Nationalgeographic.co.id—Studi genetik terbaru di Eropa menemukan bahwa populasi kucing besar Eropa terancam punah karena keragaman genetiknya yang sangat rendah. Para peneliti memperkirakan, kucing besar Eropa akan punah sepenuhnya dalam 30 tahun mendatang.
Para ilmuwan memperkirakan, bahwa sekarang hanya ada kurang dari 150 lynx dewasa di Prancis. Lynx adalah salah satu dari 17 jenis kucing liar yang berukuran sedang yang hidup di Eropa.
Para ilmuwan memperingatkan bahwa jika tindakan tidak segera diambil, lynx Eurasia akan lenyap dari Prancis. Kucing liar yang sulit ditangkap ini, yang diperkenalkan kembali ke Swiss pada tahun 1970-an, bergerak melintasi perbatasan Prancis pada akhir dekade tersebut.
Studi genetik yang diterbitkan di Frontiers in Conservation Science menunjukkan bahwa populasi lynx di Prancis sangat membutuhkan bantuan untuk bertahan hidup.
“Mengingat cepatnya hilangnya keragaman genetik, kami memperkirakan populasi ini akan punah dalam waktu kurang dari 30 tahun,” kata Nathan Huvier dari Center Athenas, penulis korespondensi.
Populasi lynx ini, tersembunyi jauh di dalam Pegunungan Jura, tidak begitu dikenal. “Populasi ini sangat membutuhkan materi genetik baru untuk menjadi berkelanjutan.”
Pengamatan oleh para ilmuwan memperkirakan ukurannya maksimal 150 orang dewasa dan menunjukkan bahwa itu tidak terhubung dengan baik ke populasi yang lebih besar dan lebih sehat di Jerman dan Swiss, dan tidak tumbuh ke ukuran yang berkelanjutan.
Para ilmuwan percaya bahwa kombinasi perburuan liar, kecelakaan mobil dan perkawinan sedarah menyebabkan masalah reproduksi dan kelangsungan hidup.

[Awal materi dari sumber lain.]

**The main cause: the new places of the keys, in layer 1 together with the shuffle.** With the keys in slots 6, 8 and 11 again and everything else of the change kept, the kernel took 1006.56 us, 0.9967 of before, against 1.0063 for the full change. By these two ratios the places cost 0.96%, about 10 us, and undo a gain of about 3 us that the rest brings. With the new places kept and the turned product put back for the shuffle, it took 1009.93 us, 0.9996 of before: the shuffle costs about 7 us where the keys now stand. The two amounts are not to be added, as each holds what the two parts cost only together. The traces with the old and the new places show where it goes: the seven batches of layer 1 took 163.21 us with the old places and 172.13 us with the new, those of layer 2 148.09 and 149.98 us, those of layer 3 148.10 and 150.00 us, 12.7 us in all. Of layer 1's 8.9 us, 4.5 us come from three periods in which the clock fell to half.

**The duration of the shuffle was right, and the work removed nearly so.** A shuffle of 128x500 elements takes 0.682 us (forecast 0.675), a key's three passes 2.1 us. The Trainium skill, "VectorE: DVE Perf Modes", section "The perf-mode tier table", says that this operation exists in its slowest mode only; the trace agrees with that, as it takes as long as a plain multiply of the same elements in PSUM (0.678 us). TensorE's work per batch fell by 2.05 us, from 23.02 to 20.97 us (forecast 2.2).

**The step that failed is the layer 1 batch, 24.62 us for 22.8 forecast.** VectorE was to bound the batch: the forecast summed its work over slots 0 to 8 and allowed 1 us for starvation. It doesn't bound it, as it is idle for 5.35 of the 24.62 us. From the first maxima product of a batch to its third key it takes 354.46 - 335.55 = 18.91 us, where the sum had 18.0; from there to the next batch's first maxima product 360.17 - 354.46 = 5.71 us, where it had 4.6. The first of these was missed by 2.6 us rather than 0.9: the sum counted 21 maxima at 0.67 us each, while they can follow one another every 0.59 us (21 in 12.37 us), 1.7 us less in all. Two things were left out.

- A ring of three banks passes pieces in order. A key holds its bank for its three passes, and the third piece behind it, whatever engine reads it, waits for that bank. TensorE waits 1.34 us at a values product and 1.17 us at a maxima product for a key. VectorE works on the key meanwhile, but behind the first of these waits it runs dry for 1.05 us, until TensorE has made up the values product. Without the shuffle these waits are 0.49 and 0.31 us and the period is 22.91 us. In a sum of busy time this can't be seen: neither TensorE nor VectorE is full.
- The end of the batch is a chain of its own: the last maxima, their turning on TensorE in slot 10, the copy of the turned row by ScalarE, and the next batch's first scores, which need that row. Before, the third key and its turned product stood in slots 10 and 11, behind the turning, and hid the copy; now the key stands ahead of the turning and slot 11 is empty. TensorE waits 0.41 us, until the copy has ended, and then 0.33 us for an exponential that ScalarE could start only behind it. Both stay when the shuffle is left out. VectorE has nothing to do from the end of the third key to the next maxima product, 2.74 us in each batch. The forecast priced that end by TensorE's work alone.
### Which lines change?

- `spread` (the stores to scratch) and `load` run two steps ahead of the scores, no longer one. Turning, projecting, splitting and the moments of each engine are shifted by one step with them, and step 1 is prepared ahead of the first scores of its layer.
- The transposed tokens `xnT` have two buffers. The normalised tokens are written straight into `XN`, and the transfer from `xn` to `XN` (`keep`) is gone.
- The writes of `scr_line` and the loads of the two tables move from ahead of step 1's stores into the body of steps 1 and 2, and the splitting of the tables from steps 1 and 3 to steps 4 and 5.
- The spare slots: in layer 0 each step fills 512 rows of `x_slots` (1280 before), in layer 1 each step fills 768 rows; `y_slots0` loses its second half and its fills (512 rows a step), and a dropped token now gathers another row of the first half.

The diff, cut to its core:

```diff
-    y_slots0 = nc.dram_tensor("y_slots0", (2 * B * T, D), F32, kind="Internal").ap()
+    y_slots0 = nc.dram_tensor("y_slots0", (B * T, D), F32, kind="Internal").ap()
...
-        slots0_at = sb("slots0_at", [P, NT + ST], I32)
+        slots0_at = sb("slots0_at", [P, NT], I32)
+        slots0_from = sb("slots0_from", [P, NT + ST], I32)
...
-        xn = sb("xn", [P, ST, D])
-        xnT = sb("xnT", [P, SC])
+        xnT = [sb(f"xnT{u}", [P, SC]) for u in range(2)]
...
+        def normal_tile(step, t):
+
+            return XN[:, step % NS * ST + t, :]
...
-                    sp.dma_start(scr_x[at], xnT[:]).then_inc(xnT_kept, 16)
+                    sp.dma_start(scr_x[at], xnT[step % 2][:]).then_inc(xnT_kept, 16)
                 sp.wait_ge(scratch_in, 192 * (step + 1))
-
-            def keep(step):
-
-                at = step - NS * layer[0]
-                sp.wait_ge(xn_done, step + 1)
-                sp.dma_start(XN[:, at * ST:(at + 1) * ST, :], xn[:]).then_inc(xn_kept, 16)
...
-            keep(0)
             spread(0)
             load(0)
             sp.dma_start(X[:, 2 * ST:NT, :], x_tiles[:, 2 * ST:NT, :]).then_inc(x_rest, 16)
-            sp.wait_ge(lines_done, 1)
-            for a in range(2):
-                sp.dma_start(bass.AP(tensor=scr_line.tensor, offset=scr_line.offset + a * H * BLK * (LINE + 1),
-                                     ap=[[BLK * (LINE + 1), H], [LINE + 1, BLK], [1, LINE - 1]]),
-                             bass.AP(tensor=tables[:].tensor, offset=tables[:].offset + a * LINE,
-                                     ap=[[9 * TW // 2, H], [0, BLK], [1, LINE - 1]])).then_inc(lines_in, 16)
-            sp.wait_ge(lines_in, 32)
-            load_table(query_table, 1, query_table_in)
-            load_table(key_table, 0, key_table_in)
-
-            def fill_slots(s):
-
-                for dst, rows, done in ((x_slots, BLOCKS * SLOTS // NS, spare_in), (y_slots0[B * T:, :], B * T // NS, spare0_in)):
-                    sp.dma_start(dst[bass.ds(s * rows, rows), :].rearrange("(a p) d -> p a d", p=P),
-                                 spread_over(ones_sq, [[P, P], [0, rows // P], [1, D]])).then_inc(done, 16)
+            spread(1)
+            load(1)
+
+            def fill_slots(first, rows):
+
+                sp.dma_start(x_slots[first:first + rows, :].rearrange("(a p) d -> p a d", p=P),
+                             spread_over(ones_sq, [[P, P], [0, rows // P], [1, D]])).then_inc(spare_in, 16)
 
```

Hal itu membuat keragaman genetiknya rendah dan telah menekan pertumbuhannya.
“Karena kurangnya pemantauan genetik lynx di Prancis dan kami menganggapnya penting untuk konservasi spesies, kami memimpin dan melakukan pekerjaan ini,” kata Huvier.
Tim mengumpulkan sampel genetik antara 2008-2020 dengan tujuan menentukan kesehatan genetik populasi. Karena populasi yang langka, sampel diambil saat merawat lynx yang sudah terluka atau mati atau anak yatim piatu, untuk menghindari stres pada hewan yang sehat.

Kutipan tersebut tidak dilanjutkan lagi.